Microsoft Corp. will institute a new product lifecycle policy this month that extends support for Microsoft products to a minimum of 10 years from the current seven years, the vendor said at the recent Tech Ed conference.
In addition to extending the support period, the updated policy provides increased support for IT infrastructure security assistance, Microsoft said. The announcement in a keynote presentation by Microsoft corporate vice-president Andy Lees was welcomed with applause.
Microsoft currently offers five years of mainstream support and two years of extended support. Under the new policy, which starts June 1, customers will still get at least five years of mainstream support after the date a product ships, but the support period now automatically extends for two years after the next version of the product ships. This could result in more than five years of mainstream support.

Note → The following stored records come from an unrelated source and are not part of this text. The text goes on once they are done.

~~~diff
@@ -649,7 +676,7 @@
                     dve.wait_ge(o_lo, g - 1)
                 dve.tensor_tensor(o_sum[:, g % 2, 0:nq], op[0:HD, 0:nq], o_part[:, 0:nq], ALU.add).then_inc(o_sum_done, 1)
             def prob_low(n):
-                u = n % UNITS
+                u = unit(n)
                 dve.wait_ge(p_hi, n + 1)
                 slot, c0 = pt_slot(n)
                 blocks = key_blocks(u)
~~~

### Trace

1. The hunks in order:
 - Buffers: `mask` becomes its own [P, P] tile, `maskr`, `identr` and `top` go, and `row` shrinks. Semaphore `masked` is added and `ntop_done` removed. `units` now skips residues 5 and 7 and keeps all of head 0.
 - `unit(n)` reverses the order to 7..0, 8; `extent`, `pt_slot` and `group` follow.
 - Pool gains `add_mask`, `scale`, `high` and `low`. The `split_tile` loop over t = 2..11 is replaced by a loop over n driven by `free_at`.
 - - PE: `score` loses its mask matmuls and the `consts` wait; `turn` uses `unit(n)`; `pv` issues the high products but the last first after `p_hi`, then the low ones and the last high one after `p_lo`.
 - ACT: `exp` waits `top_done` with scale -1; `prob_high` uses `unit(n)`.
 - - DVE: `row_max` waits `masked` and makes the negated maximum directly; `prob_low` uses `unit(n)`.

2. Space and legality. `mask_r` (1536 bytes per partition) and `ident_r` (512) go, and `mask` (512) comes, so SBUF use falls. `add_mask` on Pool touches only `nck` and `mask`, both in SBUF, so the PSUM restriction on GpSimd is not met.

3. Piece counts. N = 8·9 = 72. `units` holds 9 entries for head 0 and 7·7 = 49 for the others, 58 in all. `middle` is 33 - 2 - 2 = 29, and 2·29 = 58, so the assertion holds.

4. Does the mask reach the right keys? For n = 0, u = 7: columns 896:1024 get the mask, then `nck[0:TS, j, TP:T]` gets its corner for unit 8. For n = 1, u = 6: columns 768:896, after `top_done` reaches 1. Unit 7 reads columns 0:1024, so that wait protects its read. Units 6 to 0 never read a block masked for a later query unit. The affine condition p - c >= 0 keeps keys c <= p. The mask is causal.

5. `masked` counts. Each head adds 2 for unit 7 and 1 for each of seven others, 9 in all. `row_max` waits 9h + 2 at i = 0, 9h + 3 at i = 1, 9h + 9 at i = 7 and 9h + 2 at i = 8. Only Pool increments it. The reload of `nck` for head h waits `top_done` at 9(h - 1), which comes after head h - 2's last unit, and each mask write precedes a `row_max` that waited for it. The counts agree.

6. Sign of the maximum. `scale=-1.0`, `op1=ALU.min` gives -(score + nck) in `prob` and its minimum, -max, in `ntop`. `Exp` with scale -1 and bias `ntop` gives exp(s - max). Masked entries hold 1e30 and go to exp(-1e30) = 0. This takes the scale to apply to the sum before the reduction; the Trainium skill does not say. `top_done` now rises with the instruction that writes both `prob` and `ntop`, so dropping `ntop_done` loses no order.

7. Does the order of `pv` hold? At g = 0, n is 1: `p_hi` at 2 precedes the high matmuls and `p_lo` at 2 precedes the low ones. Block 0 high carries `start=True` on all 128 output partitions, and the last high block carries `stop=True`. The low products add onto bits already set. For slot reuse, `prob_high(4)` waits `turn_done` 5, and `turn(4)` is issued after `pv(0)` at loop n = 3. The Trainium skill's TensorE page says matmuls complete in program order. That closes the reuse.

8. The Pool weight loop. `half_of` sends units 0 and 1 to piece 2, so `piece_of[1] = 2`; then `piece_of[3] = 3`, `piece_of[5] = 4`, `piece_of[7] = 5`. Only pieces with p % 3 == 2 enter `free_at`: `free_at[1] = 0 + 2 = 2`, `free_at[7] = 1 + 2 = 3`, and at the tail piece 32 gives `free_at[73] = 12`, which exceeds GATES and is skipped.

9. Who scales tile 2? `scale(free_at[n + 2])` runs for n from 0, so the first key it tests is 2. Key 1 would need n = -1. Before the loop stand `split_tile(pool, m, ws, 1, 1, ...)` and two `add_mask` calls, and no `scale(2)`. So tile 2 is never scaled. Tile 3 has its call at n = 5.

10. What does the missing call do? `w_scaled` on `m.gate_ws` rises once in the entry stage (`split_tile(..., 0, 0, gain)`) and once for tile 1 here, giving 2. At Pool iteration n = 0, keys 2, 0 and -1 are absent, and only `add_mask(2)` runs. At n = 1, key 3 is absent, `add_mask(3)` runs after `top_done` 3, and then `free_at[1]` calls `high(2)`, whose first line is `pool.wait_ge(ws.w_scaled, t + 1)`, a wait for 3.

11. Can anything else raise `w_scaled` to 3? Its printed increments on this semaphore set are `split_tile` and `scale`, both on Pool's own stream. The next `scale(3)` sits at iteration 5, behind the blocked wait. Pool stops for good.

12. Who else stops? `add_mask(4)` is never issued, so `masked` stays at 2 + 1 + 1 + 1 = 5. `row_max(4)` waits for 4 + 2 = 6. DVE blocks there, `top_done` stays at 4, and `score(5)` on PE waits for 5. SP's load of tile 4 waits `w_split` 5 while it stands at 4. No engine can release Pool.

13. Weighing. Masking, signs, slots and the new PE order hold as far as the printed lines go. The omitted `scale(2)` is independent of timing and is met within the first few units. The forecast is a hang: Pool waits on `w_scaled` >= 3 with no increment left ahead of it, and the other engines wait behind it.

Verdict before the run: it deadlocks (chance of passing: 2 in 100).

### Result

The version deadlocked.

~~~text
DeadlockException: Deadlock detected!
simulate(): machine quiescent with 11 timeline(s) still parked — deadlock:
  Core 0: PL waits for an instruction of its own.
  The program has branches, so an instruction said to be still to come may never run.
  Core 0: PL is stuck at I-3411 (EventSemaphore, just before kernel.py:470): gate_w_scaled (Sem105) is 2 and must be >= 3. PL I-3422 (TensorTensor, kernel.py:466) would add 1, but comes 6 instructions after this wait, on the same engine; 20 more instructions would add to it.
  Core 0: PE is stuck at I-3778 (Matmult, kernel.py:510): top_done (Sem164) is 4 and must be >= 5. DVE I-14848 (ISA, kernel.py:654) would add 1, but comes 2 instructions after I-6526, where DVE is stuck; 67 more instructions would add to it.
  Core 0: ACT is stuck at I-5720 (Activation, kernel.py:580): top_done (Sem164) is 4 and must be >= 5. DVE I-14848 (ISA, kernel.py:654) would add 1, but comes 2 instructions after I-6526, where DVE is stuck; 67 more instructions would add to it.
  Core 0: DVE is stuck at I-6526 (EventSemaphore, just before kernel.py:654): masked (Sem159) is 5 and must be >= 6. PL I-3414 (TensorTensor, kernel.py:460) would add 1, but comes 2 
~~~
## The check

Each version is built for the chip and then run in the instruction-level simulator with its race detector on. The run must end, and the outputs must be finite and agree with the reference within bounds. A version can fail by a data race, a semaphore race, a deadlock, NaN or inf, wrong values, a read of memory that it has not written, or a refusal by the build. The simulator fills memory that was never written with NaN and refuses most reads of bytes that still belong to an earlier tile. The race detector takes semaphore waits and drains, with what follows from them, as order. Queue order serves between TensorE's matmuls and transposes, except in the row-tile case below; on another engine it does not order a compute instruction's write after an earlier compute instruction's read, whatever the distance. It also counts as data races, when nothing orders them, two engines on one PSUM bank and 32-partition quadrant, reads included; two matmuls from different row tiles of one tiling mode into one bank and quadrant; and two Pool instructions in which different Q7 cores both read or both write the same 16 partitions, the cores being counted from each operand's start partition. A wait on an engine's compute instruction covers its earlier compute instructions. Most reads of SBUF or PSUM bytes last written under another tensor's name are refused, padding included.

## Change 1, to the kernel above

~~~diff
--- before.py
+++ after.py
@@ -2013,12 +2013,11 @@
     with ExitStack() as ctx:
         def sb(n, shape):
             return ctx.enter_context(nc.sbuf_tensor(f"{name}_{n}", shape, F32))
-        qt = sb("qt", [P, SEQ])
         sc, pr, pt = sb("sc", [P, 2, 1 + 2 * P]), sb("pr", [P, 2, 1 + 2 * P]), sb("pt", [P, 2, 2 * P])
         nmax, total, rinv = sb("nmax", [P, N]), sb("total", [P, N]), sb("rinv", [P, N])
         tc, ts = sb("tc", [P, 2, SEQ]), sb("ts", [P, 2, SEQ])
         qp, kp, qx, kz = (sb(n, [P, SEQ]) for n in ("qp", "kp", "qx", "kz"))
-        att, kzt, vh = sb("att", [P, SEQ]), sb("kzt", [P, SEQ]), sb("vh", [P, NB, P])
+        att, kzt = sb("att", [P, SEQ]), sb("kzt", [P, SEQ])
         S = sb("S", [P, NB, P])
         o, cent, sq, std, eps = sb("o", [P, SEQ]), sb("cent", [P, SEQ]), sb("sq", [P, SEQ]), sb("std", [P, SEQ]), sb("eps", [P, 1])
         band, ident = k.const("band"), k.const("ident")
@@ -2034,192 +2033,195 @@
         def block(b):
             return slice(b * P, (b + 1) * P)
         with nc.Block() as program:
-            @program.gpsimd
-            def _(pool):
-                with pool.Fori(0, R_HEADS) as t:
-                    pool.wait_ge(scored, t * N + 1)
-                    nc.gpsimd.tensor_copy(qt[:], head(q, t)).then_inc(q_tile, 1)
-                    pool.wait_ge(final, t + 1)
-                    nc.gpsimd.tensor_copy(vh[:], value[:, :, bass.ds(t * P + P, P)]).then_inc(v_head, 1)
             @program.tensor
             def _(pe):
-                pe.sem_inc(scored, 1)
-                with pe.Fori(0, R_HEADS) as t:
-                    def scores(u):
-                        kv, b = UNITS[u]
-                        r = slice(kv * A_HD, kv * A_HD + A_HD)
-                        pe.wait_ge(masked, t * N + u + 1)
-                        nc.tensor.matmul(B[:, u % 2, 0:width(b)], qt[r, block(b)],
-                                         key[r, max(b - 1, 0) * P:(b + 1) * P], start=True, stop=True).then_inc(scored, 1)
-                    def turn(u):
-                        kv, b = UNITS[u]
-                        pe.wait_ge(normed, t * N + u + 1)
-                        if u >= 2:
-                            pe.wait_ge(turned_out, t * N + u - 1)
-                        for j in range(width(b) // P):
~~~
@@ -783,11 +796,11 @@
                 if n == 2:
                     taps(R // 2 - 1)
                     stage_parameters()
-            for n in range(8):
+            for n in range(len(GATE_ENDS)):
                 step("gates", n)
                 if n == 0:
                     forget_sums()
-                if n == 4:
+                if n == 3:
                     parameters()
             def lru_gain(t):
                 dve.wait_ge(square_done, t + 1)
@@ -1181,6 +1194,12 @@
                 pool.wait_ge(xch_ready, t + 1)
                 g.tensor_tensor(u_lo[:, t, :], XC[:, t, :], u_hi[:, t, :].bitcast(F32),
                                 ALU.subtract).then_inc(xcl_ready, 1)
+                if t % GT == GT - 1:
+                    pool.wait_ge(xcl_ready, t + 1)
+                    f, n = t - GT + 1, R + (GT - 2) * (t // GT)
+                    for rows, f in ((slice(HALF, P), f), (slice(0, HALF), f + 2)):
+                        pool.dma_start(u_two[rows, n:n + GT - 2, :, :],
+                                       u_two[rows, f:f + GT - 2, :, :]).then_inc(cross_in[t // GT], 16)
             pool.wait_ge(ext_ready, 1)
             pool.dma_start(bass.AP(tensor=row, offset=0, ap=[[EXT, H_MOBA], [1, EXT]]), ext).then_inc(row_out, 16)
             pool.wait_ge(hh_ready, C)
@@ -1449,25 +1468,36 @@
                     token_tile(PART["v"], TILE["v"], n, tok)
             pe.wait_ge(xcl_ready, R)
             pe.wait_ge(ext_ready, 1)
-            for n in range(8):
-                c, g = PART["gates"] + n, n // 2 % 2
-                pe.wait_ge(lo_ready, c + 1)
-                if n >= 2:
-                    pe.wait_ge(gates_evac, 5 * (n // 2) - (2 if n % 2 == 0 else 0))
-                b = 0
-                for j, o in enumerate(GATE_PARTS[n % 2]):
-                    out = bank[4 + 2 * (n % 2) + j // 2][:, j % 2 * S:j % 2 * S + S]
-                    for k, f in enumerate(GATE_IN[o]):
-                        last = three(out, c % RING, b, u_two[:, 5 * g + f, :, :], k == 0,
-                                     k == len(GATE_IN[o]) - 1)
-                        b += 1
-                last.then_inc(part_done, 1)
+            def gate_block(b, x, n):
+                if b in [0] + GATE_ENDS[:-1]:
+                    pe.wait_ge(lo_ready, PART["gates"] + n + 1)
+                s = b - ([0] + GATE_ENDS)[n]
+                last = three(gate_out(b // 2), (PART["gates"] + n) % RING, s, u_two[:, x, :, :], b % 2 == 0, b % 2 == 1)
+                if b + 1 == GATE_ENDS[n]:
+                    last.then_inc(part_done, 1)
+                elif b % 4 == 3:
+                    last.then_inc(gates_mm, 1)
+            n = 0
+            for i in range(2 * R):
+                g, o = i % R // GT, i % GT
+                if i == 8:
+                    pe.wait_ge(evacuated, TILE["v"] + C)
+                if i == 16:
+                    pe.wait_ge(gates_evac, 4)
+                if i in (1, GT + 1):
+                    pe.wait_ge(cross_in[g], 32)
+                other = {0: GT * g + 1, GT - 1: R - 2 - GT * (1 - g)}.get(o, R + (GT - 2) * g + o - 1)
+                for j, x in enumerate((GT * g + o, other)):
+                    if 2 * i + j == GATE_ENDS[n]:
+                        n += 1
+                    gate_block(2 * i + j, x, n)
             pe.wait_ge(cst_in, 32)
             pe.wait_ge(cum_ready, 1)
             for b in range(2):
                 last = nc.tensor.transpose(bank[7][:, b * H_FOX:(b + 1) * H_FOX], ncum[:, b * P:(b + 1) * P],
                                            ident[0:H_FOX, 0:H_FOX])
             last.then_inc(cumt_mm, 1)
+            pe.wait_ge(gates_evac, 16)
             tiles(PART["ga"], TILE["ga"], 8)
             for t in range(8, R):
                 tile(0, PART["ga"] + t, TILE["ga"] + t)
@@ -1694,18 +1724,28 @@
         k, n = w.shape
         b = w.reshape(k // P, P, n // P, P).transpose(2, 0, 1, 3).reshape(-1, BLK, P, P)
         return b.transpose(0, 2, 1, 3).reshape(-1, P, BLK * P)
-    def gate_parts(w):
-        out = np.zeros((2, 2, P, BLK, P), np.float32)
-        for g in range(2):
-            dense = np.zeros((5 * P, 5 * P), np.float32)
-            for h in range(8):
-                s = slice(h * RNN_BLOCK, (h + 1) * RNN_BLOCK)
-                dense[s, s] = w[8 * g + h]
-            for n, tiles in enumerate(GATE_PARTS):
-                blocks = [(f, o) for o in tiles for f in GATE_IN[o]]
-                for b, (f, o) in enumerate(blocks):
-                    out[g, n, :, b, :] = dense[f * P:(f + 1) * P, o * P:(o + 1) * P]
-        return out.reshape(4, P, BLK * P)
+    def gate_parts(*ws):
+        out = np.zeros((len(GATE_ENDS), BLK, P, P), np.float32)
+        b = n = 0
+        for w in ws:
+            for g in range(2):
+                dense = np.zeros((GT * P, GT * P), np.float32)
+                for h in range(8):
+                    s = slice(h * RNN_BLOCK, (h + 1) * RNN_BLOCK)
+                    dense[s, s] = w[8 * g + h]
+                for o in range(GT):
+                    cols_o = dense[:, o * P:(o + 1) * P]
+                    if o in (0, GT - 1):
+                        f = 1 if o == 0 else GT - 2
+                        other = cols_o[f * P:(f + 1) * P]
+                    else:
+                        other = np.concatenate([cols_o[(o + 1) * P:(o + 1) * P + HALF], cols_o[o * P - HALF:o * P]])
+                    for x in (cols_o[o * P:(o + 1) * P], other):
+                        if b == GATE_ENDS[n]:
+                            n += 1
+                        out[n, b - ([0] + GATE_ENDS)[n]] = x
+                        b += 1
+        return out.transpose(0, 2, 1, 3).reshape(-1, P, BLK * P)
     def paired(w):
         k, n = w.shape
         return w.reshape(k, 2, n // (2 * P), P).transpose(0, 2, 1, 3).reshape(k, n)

Under the new policy, after mainstream supports ends, Microsoft will provide extended support for five years or for two years after the second successor product ships, whichever results in the longest support period, the vendor said. By “second successor” Microsoft refers to the second major upgrade of the product.

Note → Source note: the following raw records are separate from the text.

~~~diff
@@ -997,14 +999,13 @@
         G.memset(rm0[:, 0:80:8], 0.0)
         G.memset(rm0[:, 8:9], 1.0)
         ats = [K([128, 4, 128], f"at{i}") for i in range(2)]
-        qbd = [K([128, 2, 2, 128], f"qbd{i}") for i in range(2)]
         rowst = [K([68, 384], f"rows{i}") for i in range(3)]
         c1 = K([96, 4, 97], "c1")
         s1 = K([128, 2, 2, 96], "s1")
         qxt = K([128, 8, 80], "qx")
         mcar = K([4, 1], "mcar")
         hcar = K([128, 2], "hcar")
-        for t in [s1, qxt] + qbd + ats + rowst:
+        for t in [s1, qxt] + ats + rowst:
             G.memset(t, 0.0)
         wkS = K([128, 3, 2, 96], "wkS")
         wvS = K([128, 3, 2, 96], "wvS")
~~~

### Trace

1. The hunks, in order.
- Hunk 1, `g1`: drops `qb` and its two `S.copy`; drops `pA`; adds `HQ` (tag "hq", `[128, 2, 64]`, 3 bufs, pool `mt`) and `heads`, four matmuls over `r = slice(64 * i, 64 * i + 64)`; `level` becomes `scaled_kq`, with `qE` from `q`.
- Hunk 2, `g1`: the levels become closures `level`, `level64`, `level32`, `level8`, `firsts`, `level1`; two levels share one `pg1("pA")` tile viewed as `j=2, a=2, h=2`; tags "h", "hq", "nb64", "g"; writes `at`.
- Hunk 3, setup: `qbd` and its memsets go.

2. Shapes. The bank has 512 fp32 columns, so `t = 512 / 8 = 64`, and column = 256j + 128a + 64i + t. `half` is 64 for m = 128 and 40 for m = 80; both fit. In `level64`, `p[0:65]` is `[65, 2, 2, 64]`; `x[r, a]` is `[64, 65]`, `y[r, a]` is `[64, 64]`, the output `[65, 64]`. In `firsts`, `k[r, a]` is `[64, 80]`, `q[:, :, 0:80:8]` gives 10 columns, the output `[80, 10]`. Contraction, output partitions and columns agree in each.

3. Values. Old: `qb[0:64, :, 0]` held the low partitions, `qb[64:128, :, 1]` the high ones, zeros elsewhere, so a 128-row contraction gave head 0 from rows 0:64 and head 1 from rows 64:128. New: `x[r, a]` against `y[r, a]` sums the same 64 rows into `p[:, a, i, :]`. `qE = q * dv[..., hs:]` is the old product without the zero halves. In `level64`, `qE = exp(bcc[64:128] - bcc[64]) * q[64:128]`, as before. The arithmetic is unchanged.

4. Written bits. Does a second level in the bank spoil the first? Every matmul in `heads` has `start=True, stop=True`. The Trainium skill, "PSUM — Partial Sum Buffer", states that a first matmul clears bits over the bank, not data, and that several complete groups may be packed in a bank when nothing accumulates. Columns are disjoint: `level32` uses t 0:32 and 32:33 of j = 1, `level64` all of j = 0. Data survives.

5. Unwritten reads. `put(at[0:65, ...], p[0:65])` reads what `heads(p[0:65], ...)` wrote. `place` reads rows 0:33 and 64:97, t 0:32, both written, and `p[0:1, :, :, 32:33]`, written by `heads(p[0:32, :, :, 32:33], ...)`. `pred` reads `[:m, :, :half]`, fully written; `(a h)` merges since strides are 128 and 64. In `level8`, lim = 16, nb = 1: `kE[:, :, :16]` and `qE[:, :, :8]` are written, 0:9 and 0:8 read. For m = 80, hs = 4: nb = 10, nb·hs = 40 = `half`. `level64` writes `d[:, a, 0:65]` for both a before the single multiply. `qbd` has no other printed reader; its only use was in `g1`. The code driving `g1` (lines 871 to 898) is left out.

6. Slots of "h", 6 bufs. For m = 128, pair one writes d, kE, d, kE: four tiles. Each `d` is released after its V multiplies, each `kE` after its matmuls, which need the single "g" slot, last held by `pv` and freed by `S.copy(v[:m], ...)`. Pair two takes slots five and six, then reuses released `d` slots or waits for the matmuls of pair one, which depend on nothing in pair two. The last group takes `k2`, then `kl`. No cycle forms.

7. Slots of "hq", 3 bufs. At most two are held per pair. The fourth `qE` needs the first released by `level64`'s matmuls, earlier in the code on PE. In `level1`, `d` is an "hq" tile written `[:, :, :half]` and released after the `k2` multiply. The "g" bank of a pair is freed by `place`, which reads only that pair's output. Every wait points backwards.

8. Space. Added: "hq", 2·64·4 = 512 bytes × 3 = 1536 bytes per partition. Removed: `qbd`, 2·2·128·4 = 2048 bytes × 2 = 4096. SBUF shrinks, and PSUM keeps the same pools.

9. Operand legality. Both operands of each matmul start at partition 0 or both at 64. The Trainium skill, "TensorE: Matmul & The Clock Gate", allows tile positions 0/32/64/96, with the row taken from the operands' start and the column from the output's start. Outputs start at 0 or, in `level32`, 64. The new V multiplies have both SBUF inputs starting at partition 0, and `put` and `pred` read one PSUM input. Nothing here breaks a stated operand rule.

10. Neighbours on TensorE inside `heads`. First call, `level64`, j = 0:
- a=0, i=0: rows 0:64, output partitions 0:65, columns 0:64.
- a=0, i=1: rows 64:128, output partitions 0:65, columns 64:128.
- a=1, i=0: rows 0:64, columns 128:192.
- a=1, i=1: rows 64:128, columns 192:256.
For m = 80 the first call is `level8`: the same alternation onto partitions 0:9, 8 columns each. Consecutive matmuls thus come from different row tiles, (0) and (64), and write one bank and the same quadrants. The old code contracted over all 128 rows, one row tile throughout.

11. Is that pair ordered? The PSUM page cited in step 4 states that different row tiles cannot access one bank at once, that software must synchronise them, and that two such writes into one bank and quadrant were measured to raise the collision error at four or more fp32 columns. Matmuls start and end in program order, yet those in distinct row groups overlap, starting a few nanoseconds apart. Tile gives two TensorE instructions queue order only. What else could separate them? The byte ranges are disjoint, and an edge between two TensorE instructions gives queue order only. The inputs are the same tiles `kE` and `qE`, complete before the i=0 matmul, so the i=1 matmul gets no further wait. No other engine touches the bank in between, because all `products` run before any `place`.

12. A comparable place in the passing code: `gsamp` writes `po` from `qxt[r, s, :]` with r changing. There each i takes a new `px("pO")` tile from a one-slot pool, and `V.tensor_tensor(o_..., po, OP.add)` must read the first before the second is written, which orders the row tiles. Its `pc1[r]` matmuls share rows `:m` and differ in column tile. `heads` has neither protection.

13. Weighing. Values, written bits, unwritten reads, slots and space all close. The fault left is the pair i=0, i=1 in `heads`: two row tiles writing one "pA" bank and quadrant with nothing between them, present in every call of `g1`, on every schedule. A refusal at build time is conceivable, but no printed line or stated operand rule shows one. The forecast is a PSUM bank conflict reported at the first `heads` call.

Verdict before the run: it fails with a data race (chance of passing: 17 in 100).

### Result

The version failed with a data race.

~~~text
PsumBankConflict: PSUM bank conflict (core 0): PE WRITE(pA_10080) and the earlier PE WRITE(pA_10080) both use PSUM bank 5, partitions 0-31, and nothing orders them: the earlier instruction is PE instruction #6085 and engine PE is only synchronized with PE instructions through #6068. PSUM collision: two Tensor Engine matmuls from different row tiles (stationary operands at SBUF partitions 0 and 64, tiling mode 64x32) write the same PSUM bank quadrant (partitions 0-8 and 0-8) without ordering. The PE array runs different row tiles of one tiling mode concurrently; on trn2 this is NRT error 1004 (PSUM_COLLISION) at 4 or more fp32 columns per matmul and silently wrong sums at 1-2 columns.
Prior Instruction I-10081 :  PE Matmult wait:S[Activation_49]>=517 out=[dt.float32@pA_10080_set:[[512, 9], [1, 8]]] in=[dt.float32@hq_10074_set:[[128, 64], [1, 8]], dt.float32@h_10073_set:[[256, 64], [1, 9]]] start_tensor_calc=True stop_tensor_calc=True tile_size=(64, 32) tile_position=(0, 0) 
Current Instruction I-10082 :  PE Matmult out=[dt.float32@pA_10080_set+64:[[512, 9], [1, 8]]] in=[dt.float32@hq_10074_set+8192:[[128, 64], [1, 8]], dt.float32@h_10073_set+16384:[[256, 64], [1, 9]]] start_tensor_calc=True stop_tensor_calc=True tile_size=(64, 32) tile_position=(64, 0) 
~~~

“This is designed so that we never have less than two years for a customer to migrate to the next version,” said Peter Houston, a senior director at Microsoft. “Customers can now predict in advance how long they are going to get support even if they don’t know when the next product is coming out.”
“With something like SQL Server 2005 the challenge was that without this updated policy, mainstream support for SQL Server 2000 might have ended before customers were able to migrate,” he said.

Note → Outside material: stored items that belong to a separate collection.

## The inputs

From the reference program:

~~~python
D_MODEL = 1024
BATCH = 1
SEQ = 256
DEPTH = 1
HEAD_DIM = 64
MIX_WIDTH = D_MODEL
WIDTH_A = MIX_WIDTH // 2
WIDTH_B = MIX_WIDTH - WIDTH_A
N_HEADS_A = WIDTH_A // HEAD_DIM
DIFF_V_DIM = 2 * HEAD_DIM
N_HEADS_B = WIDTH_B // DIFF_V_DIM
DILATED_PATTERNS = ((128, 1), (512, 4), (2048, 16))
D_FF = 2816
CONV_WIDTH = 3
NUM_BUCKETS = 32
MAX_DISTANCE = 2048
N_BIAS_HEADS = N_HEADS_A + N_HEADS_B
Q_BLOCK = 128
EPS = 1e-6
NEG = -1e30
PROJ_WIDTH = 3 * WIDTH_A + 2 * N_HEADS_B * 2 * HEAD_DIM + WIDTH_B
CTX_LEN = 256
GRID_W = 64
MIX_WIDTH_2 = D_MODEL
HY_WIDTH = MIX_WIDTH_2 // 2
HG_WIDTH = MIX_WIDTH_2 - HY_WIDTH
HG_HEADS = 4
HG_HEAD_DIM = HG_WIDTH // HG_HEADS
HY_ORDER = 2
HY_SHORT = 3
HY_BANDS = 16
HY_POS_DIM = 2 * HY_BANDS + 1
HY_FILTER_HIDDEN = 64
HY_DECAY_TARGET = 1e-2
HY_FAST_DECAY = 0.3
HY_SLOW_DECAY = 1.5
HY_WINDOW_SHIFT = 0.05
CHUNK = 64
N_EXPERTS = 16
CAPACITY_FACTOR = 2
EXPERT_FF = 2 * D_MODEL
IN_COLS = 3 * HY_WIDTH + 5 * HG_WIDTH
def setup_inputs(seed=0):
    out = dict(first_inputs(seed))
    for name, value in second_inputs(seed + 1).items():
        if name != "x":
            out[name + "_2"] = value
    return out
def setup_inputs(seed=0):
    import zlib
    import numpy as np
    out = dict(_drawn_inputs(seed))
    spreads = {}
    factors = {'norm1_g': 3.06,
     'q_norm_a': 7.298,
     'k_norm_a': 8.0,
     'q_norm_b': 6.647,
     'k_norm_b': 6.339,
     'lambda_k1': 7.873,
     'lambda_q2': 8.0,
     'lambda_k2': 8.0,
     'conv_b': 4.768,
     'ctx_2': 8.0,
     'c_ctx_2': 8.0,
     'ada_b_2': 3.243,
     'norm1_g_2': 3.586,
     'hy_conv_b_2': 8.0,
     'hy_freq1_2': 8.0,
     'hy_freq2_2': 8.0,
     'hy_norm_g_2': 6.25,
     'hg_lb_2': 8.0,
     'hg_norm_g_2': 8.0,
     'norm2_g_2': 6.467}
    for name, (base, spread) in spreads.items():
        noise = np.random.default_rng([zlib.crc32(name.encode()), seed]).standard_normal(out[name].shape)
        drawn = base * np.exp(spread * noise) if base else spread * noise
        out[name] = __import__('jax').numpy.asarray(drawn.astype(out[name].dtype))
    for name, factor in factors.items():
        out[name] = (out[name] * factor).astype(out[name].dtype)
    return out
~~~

SQL Server is Microsoft’s database product. SQL Server 2005 is due out in the first half of next year. Mainstream support for the current SQL Server 2000 software was set to end on Dec. 31, 2005, potentially giving customers only months to upgrade before the end of mainstream support.
Mainstream support includes all the support options and programs Microsoft offers, such as no-charge incident support, paid incident support, support charged on an hourly basis, support for warranty claims and hotfix support.
Having extended support is an announcement that has at least one Canadian customer feeling positive.
“I think it shows that Microsoft is committed to its customers,” said Jesse Breaker, manager, technology infrastructure with Vancouver, B.C.-based Inventor Solutions, an IT services company. He explained that it’s logistically difficult to upgrade its servers and desktop operating systems the exact day that a new version is available, and the fact that Microsoft is extending its support will give Microsoft customers more time and breathing space.
Users of business and developer products currently in the extended support phase may also benefit from the change on a per-product basis, Microsoft said. Any support policy changes take into account product road maps, customer migration needs and industry standards and requirements, the vendor said.
Microsoft has faced repeated criticism about its product lifecycle policy. In October 2002 the Redmond, Wash., vendor revised its product lifecycle and applied it to products released after that date as well as select operating systems that were released earlier, including Windows 2000 and Windows XP.
The October 2002 change did not apply to Windows 1998. Days before Microsoft was to end support for Windows 98 and Windows 98 Second Edition early this year, the vendor, as a result of user revolt, decided to extend the life of the products in the extended support phase.
The product support extension is an acknowledgement of the fact that customers aren’t upgrading products as fast as they used to, said Peter Pawlak, a senior analyst at Directions of Microsoft Inc., a research firm in Kirkland, Wash.
“Products aren’t turning over as much as they used to, so Microsoft finally decided that they would just have to move up the general support time,” he said.